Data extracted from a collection

*** Block opens ***

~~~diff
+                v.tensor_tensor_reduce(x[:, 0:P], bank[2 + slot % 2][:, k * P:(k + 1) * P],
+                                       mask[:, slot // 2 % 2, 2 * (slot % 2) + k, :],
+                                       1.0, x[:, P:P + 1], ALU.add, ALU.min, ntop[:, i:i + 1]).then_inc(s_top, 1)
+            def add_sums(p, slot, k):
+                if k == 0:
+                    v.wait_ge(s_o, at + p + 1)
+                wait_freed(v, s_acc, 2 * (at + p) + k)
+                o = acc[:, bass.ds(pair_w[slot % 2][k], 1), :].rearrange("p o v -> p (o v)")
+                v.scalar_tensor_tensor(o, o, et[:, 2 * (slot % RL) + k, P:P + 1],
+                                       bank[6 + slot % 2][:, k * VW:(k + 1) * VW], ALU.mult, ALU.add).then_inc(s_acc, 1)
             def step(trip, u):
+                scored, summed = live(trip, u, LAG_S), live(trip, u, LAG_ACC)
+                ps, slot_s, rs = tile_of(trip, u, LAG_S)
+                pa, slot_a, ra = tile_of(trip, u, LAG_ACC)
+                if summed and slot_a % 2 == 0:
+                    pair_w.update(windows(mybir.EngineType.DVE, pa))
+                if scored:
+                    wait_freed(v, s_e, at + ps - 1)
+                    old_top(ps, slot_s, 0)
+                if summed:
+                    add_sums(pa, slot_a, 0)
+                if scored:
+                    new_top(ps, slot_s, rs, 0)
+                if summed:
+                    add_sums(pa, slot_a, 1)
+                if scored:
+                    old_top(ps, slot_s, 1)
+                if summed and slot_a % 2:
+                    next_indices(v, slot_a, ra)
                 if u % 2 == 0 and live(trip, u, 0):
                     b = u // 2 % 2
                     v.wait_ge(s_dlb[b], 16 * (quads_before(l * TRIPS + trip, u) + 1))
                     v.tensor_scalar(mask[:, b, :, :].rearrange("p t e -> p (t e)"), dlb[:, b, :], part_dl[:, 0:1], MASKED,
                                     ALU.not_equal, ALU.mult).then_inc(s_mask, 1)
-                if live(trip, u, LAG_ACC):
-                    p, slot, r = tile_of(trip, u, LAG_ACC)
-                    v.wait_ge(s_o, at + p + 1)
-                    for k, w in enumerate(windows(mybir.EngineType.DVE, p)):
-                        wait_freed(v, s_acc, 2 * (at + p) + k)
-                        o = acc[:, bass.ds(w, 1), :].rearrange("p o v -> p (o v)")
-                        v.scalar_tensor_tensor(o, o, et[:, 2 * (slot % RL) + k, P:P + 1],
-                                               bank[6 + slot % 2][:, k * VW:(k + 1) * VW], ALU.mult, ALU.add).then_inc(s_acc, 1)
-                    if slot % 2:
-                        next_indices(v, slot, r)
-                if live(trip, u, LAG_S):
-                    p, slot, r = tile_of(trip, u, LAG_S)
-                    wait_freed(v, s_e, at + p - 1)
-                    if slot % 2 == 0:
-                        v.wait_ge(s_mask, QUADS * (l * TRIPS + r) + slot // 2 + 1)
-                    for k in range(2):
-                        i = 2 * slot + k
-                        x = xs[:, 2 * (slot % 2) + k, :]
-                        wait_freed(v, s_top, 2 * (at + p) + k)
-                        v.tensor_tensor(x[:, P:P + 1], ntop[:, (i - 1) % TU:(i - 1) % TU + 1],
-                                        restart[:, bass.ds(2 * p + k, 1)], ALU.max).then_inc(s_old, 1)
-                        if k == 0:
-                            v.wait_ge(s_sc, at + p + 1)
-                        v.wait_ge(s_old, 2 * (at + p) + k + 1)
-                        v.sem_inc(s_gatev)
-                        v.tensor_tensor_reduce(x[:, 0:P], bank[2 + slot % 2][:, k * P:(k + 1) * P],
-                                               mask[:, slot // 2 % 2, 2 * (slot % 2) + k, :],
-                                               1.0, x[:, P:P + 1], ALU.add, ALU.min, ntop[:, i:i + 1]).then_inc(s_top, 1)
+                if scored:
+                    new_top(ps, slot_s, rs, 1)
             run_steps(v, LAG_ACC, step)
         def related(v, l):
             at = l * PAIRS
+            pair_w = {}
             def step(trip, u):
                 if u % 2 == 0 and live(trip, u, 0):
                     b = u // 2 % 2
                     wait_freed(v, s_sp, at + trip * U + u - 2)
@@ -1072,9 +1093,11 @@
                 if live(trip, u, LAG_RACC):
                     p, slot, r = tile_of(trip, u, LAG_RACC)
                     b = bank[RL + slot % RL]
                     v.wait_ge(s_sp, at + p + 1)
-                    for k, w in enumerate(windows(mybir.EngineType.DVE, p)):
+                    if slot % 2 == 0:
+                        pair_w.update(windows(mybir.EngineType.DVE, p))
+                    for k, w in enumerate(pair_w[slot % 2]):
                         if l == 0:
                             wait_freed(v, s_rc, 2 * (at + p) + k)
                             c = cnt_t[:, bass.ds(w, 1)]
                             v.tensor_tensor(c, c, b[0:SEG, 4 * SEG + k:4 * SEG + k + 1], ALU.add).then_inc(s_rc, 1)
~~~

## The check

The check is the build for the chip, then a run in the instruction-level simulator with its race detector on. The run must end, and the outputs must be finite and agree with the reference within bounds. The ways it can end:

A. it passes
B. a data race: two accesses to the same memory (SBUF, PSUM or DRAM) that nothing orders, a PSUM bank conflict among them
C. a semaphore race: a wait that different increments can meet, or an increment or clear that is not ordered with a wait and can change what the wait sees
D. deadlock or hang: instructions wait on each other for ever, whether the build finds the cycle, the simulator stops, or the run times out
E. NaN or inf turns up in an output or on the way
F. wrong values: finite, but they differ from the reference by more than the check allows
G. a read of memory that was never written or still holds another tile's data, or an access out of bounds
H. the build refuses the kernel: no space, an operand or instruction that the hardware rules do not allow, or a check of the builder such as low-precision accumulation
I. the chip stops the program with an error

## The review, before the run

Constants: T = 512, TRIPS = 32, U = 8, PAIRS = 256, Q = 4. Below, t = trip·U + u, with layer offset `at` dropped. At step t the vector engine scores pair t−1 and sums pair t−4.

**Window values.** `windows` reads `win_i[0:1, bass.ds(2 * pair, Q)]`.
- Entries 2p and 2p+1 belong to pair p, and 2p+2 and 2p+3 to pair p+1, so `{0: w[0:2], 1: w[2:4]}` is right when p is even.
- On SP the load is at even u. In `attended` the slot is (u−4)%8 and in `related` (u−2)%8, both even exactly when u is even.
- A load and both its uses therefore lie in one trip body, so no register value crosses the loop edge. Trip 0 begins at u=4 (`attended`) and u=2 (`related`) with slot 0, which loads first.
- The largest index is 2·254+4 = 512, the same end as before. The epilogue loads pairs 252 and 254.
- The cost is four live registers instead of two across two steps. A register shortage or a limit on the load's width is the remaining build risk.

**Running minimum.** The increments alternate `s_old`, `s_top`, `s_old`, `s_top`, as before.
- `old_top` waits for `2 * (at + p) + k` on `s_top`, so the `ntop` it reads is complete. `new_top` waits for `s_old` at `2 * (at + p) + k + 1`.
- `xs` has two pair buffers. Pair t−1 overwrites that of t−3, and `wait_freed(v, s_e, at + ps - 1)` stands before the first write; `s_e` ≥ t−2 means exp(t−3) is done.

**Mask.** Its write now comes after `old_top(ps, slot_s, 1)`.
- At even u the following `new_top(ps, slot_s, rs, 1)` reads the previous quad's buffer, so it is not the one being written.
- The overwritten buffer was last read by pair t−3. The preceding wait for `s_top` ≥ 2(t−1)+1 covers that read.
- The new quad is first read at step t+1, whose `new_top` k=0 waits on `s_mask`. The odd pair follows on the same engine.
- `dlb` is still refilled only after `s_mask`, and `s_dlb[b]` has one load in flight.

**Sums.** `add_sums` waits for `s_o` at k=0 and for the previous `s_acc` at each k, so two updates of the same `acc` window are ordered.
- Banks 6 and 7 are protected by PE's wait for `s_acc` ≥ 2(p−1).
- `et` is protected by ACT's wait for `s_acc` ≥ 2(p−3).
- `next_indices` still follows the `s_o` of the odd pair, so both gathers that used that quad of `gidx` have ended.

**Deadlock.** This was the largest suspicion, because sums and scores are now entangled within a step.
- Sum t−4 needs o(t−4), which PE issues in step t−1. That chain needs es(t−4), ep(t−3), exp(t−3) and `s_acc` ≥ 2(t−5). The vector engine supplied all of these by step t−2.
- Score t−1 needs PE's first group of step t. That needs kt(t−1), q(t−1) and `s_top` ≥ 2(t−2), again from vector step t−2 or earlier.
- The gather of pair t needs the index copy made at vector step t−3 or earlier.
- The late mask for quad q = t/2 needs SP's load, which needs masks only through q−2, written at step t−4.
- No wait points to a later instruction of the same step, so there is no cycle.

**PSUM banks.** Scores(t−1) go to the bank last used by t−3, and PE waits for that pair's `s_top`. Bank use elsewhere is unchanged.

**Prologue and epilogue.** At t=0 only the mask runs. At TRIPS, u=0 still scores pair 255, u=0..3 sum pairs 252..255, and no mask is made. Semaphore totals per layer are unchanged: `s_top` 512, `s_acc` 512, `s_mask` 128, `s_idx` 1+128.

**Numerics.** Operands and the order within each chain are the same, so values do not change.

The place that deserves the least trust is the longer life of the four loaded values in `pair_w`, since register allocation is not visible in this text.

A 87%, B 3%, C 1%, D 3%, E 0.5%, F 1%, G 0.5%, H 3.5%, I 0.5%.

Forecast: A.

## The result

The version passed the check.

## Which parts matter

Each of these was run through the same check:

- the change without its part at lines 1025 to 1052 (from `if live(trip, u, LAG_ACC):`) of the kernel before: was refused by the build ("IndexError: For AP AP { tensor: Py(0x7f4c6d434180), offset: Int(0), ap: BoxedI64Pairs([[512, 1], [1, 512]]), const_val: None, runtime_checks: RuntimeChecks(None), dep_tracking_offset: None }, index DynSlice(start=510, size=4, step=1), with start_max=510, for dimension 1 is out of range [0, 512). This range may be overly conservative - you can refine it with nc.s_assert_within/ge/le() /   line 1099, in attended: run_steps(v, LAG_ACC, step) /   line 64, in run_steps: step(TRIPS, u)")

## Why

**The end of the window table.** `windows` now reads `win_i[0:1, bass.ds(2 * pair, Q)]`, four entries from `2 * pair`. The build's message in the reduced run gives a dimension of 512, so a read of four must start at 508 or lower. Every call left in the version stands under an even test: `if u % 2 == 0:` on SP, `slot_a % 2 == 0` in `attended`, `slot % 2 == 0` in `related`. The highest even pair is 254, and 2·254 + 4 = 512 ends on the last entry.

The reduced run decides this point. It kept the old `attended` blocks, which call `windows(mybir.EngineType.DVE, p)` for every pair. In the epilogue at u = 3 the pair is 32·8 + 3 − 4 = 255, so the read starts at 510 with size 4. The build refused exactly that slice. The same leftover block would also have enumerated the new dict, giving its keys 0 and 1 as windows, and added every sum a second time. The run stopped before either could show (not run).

*** Block closes ***

• **To do**
Search the records for the string "only" and report each line that has it.

• **Result of this task**
- `dlb` is still refilled only after `s_mask`, and `s_dlb[b]` has one load in flight.
- The late mask for quad q = t/2 needs SP's load, which needs masks only through q−2, written at step t−4.
**Prologue and epilogue.** At t=0 only the mask runs. At TRIPS, u=0 still scores pair 255, u=0..3 sum pairs 252..255, and no mask is made. Semaphore totals per layer are unchanged: `s_top` 512, `s_acc` 512, `s_mask` 128, `s_idx` 1+128.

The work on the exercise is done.